Last year, Hedges suggested during a question-and-answer session on Reddit.com that the Obama administration may be defending Section 1021 so adamantly in federal court because it is already being used. If so, Hedges added this week, negating the power provided in that provision could lead the president to be found in contempt of court.

“If the Obama administration simply appealed it, as we expected, it would have raised this red flag,” Hedges said in 2012. “But since they were so aggressive it means that once Judge Forrest declared the law invalid, if they were using it, as we expect, they could be held in contempt of court. This was quite disturbing, for it means, I suspect, that US citizens, probably dual nationals, are being held in military detention facilities almost certainly overseas and maybe at home.”

This week Hedges wrote, “If Section 1021 stands it will mean that more than 150 years of case law in which the Supreme Court repeatedly held the military has no jurisdiction over civilians will be abolished.”

“It will mean citizens who are charged by the government with ‘substantially supporting’ al-Qaida, the Taliban or the nebulous category of ‘associated forces’ will be lawfully subject to extraordinary rendition. It will mean citizens seized by the military will languish in military jails indefinitely, or in the language of Section 1021 until ‘the end of hostilities’—in an age of permanent war, for the rest of their lives,” Hedges added.
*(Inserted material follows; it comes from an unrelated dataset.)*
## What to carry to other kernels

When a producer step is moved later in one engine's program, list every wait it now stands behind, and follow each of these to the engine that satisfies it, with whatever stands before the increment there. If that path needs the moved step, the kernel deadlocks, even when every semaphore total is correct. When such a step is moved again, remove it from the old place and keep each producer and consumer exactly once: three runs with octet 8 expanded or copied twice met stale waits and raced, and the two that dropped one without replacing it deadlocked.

When Pres. Obama signed the NDAA on New Year’s Eve, he added a statement in which he swore he wouldn’t use the military detention provision against Americans. Given recent revelations regarding his administration, however, another member of Hedges’ legal counsel told the journalist that he isn’t so certain that will stand true.

“First the terrorism-industrial complex assured Americans that they were only spying on foreigners, not US citizens,” Hedges quoted from another attorney on the case, Carl Mayer. “Then they assured us that they were only spying on phone calls, not electronic communications. Then they assured us that they were not spying on American journalists. And now both [major political] parties and the Obama administration have assured us that they will not detain journalists, citizens and activists”
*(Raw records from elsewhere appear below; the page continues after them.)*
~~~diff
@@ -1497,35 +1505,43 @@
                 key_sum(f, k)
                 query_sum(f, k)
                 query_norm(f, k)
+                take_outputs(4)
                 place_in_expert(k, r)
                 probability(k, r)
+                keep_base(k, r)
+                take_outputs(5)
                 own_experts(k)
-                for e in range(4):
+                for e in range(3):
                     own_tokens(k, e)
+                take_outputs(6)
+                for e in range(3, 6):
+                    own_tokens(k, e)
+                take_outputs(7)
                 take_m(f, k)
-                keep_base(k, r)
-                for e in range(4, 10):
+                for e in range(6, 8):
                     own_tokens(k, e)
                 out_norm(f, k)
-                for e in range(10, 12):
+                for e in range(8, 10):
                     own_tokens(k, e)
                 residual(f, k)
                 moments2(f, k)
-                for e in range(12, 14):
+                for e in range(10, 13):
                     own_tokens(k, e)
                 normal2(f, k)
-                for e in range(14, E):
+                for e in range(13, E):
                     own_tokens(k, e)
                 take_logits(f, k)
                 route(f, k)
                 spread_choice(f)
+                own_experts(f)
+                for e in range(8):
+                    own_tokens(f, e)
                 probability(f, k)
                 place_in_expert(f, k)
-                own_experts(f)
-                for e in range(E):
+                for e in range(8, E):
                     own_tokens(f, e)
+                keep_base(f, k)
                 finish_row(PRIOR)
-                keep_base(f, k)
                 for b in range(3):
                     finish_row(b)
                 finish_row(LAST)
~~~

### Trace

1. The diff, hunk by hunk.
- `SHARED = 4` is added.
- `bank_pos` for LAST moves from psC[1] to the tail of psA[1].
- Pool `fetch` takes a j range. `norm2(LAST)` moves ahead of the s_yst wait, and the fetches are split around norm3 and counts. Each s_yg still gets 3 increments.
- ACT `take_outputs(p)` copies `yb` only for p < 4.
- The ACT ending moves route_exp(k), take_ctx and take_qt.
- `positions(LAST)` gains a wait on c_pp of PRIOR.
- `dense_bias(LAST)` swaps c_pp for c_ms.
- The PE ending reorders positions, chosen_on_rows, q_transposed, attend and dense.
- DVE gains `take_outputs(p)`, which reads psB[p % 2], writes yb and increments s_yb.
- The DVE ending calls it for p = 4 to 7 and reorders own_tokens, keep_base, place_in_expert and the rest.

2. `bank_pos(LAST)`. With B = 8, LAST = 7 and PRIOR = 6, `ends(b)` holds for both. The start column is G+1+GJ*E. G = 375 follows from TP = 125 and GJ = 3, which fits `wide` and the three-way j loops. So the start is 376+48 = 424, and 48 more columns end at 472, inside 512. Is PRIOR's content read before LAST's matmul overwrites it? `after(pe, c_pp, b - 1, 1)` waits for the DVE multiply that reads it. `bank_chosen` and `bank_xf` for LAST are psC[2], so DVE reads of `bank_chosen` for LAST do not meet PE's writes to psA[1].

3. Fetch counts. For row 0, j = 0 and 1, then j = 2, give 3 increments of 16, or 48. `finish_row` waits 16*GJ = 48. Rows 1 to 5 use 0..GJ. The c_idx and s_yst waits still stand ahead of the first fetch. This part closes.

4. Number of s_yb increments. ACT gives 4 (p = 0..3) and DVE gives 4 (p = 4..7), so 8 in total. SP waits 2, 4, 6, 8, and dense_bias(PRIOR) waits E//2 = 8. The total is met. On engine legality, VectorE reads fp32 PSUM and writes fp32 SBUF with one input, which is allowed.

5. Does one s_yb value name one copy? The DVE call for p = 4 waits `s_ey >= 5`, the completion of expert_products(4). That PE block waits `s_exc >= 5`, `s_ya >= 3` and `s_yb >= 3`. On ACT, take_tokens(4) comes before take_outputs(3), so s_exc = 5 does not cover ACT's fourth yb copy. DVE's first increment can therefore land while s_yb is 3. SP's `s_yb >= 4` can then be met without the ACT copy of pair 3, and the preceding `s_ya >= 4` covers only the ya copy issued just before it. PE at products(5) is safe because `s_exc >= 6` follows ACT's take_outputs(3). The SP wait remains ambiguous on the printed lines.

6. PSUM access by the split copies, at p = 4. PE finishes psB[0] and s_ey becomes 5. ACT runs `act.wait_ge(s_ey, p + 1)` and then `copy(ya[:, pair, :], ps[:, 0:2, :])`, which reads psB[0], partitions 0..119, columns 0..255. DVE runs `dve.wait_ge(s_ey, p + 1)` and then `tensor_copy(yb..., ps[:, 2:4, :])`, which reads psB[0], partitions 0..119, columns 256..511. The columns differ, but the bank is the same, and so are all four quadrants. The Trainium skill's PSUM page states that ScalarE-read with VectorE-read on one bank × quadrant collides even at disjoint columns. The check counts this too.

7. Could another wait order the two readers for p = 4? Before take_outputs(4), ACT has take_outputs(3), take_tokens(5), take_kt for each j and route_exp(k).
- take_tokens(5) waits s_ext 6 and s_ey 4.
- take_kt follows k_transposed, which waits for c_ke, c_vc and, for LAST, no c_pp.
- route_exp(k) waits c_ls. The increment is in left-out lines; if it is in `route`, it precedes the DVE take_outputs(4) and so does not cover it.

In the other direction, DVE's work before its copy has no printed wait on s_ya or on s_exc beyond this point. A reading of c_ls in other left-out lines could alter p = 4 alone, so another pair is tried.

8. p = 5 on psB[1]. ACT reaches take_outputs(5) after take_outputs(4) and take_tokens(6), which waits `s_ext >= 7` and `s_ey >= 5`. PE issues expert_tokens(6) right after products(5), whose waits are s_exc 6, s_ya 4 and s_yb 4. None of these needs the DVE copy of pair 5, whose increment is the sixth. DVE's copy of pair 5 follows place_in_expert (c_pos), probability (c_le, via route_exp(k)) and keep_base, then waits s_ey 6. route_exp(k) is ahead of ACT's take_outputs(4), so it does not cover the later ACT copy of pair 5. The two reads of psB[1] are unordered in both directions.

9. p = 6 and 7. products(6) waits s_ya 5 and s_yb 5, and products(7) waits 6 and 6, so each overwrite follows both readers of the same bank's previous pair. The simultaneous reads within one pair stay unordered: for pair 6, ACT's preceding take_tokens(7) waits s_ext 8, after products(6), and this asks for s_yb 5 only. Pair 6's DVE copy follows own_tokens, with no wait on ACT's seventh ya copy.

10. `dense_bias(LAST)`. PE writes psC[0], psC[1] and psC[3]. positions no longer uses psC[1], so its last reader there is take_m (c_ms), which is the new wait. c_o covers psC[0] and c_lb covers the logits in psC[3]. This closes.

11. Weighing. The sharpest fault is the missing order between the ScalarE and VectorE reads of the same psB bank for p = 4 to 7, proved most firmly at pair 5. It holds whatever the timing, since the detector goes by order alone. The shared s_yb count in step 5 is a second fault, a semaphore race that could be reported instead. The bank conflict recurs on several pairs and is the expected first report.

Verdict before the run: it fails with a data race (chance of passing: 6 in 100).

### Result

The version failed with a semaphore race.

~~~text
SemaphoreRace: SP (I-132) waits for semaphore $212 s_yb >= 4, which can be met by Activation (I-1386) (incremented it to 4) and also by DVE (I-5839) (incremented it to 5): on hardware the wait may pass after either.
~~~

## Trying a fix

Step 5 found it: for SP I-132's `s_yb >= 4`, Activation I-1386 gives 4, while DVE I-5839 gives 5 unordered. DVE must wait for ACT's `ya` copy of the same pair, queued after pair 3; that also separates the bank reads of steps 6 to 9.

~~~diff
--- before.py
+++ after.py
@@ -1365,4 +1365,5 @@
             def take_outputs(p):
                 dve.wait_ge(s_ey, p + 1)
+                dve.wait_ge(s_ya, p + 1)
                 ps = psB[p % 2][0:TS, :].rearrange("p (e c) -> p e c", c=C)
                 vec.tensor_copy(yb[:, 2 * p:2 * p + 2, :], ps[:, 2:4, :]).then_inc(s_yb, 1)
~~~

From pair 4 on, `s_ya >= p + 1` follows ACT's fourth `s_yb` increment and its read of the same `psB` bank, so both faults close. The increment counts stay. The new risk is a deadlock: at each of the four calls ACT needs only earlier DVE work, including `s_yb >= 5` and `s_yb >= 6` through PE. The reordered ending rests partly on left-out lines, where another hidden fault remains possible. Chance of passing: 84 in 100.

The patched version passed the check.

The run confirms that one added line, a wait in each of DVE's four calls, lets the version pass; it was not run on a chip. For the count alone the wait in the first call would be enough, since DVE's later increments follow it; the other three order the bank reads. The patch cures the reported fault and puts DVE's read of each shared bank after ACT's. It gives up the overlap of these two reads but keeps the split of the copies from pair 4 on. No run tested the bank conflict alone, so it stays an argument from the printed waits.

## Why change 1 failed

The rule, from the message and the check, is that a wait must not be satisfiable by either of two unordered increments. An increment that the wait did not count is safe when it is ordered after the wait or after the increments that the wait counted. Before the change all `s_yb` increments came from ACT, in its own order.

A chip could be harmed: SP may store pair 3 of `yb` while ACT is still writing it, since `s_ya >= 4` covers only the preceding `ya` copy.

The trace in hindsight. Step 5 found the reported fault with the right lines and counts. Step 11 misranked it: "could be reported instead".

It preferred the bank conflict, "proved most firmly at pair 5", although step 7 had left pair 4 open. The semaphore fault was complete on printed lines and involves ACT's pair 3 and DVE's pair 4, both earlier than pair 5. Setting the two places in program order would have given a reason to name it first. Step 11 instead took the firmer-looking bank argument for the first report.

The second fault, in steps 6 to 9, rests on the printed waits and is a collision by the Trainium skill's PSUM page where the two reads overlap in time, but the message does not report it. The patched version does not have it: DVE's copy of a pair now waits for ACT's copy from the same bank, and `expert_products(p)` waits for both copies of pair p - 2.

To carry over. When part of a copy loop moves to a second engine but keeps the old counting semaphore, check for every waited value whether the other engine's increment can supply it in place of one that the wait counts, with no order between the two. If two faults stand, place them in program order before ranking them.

Hedges has already been detained by the US, Hedges added, while recalling the case of Laura Poitras, an American filmmaker who also claims to have been repeatedly held and interrogated by federal officials during years of investigative work. Poitras has most recently collaborated with the Guardian’s Glenn Greenwald on digesting the National Security Agency leaks attributed to former intelligence contractor Edward Snowden that have aided in disproving some of the promises already made by the Obama administration, as referenced by Carl Mayer.

Hedges is joined in the suit by a handful of plaintiffs, including Pentagon Papers whistleblower Daniel Ellsberg, writer Noam Chomsky and independent journalist Alexa O’Brien. When the case was first brought before Judge Forrest last year, O’Brien testified that federal contractors attempted to link a group she co-founded, US Day of Rage, with Islamic organizations in an attempt to discredit, and perhaps detain, her.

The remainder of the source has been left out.